不強求緣分歸不強求,但對於陸淵這個自認為無比貪心的人來講,他並不介意去麵對新的人、新的事、亦或是另一個全新的世界。

有想法。

就要說出來,亦或是做出來。

被拒絕了,就是緣分不到。

不迷茫,不猶豫,不後悔。

這是陸淵性格的外在體現。

也是上輩子他招惹到了那麼多女孩的根本原因。

而這輩子...

他顯然是要再欠一筆了。

陸淵的灑脫,出乎了李慕塵的預料,也讓原本還相當抗拒的黑驢阿柱直接僵硬在了原地,更打亂了月啼暇後續的言辭,讓這個有些害怕陸淵的女孩一時間愣在了原地,不知道該作何舉動。

憑心而論,這是個好消息。

但月啼暇從來沒有想到,她一直想要的結果,竟然會以這種極端戲劇化的過程而得到的...

想象中的刁難...

想象中的條件...

全都消失的無影無蹤。

隻有少年那句灑脫的話語,似乎仍然回蕩在她的耳畔,似乎是在無聲無息的嘲諷著她。

但月啼暇不得不接受這種嘲諷。

即便她知道,眼前這個人類少年並沒有嘲諷她的意思...

可她不能拿阿柱去爭這一口氣!

月啼暇的心中天人交戰。

她並不是一個非常會掩飾自身情緒的女孩。

因此。

月啼暇臉上的那絲糾結還有複雜,自然而然的被李慕塵收入眼底,這讓李慕塵的心頭微微一跳,旋即,李慕塵的餘光就瞥見了陸淵轉身離去的背影...

瞬間。

心態平穩。

不得不說,女孩子的心態真的是一種非常奇妙的東西,有些時候,甚至連她們自己都搞不清楚自身的心態如何。

但與羞愧難當的月啼暇相比...

李慕塵無疑是幸運的那一個。

她並沒有愚蠢的放下狠話,試圖告誡這個月啼一族的妖怪遠離陸淵;因為這是最愚蠢的方式,也是最容易敗壞掉她自身形象的方式。

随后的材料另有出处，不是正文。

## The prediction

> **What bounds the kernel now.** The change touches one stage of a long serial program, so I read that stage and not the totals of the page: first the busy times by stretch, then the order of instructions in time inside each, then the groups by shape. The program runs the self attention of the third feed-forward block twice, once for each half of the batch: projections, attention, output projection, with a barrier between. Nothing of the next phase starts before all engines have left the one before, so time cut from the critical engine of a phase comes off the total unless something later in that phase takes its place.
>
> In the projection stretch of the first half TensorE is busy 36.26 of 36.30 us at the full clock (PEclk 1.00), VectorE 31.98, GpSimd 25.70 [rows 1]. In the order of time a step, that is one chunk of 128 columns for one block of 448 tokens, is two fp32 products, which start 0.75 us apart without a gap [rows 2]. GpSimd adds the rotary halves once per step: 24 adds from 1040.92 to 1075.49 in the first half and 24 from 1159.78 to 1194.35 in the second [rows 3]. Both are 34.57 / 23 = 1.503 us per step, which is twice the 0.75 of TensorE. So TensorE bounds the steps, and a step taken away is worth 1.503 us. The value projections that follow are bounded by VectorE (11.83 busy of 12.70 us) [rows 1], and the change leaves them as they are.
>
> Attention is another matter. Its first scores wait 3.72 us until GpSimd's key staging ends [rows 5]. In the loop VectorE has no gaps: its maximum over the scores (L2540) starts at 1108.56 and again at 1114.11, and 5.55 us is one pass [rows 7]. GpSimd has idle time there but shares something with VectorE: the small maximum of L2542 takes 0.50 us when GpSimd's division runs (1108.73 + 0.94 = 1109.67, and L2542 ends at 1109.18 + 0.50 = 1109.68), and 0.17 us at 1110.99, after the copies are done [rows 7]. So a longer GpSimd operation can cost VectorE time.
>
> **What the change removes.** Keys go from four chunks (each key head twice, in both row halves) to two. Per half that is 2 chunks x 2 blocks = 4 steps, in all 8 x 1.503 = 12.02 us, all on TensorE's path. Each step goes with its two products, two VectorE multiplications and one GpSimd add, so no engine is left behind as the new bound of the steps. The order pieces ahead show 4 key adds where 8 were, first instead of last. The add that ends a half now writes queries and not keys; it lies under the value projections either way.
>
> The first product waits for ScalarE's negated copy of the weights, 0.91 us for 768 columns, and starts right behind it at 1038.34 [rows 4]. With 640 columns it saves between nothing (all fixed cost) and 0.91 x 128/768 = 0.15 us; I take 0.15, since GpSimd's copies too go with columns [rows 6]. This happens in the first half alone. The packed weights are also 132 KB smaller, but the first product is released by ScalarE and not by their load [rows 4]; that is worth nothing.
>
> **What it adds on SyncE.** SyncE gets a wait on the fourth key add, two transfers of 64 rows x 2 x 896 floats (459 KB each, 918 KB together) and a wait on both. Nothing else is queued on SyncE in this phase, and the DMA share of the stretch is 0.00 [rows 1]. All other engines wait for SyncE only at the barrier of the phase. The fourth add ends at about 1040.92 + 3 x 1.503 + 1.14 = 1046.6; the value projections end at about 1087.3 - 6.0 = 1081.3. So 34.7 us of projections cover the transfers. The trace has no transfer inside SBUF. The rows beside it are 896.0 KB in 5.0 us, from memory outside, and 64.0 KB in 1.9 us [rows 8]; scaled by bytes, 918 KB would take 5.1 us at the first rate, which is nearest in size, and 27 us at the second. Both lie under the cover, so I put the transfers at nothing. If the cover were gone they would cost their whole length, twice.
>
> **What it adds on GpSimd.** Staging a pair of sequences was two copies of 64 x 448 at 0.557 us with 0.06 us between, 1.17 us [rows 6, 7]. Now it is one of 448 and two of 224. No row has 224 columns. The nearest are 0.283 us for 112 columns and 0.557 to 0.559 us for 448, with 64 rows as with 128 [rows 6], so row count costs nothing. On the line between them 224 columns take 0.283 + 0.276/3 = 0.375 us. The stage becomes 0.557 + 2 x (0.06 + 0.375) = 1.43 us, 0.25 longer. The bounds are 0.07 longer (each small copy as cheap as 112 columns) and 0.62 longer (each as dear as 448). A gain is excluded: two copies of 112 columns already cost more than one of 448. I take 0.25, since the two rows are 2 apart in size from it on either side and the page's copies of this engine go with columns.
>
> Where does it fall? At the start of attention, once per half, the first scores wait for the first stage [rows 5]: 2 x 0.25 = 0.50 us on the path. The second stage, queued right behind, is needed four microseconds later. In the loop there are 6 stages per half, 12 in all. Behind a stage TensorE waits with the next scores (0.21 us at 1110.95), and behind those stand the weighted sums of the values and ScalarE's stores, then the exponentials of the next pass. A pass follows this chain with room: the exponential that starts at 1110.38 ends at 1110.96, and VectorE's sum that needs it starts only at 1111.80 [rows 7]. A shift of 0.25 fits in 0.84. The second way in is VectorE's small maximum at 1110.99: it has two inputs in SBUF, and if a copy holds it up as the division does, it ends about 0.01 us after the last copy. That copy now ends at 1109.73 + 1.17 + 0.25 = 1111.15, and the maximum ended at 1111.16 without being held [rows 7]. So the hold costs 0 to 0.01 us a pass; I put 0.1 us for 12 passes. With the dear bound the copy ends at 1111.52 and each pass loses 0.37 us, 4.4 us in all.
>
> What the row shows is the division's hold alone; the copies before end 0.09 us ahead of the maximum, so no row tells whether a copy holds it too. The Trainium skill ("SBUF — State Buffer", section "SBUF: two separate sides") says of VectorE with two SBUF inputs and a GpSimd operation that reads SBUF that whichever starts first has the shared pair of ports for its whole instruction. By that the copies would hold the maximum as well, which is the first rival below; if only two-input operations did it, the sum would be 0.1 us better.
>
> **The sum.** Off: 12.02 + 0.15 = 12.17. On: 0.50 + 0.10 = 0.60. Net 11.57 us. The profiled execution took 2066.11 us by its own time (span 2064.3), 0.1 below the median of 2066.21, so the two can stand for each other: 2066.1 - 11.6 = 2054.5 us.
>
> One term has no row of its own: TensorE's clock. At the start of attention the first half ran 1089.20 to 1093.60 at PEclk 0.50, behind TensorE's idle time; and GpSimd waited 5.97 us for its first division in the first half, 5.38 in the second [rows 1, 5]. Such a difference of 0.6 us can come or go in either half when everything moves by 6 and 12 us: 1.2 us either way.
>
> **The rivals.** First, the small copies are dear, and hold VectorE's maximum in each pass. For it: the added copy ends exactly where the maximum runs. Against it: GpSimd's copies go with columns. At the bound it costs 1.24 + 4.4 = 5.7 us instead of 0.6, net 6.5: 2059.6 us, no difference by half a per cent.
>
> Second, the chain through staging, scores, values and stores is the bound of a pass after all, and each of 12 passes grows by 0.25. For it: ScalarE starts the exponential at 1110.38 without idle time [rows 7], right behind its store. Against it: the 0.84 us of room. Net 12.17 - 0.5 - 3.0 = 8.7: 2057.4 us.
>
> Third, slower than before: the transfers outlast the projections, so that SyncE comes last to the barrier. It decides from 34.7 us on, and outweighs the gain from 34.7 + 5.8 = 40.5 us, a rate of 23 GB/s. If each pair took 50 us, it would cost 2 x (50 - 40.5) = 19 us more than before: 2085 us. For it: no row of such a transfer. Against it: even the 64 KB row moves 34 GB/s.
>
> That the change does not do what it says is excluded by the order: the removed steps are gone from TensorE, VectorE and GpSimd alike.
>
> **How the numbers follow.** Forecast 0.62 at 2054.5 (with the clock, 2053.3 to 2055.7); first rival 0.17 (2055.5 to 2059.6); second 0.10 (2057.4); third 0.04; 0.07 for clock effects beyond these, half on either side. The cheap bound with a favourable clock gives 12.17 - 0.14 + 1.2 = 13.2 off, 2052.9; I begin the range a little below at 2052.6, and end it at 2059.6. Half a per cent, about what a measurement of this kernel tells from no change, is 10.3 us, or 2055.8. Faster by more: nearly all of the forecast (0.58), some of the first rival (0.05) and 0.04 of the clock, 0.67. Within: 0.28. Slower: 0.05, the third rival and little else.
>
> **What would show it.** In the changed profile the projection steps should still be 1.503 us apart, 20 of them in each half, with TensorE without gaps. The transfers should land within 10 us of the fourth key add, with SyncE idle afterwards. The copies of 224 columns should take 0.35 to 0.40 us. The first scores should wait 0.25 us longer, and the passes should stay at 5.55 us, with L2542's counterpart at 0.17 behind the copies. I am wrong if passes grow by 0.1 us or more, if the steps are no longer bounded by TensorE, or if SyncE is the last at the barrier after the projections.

作為一名勝利者,她理應擺出平靜的姿態,然後平靜的從這個妖怪身旁離開,跟隨在陸淵的身後。

李慕塵也確實是這樣做的。

從這個蠢妖怪身旁走過,漫不經心的瞥了對方一眼,而後輕輕一點地,黑色的小靴子與地麵發生了輕微的碰撞,在地上多了一個小坑的同時,一道黑影也瞬間追上了前方那道開始前行的背影。

當然。

即便是在離開前漫不經心的瞥了一眼月啼暇,李慕塵也始終沒有或明或暗的嘲諷兩句。

沒有眼光的人,不值得她嘲諷,更不值得她重視。

可惜...

勝者無聲無息的離去,是對失敗者最極端的誅心之舉,也是徹徹底底粉碎掉失敗者尊嚴的最快方式。

李慕塵不是勝者。

月啼暇也不是敗者。

因為這場無聲的較量,在還未開始的時候就被陸淵采取了離去的方式,強行的製止住了。

但對於僵立在原地的黑驢阿柱來講...

它確實是一個失敗者!

甚至就像是一個玩偶一樣!

因為這個神經病的一時心軟,亦或是一時沮喪,它竟然就被這個神經病輕飄飄的放走了?

還能再蔑視它一點嗎!

身為一名大妖王,阿柱也是有自己尊嚴的!

雖然在麵對這個神經病的威脅時,為了保護月啼暇,它放棄了自身那毫無用處的尊嚴...

但並不是說它的尊嚴就可以被隨隨便便的舍棄!

“阿柱...”

月啼暇笑中帶淚的抱住眼前這隻身體僵硬的黑驢,在短暫的喜極而泣後,也注意到了黑驢阿柱的異常,順著阿柱那直勾勾的目光望去,一片樹木已經遮擋住了月啼暇的視線。

但月啼暇清楚。

這就是那群人類,在剛剛離開時行進的方向。

好不容易壓下去的心緒,在這一刻轟然爆發了出來,讓這個天性單純的少女品味到了什麼叫做“五味雜陳”。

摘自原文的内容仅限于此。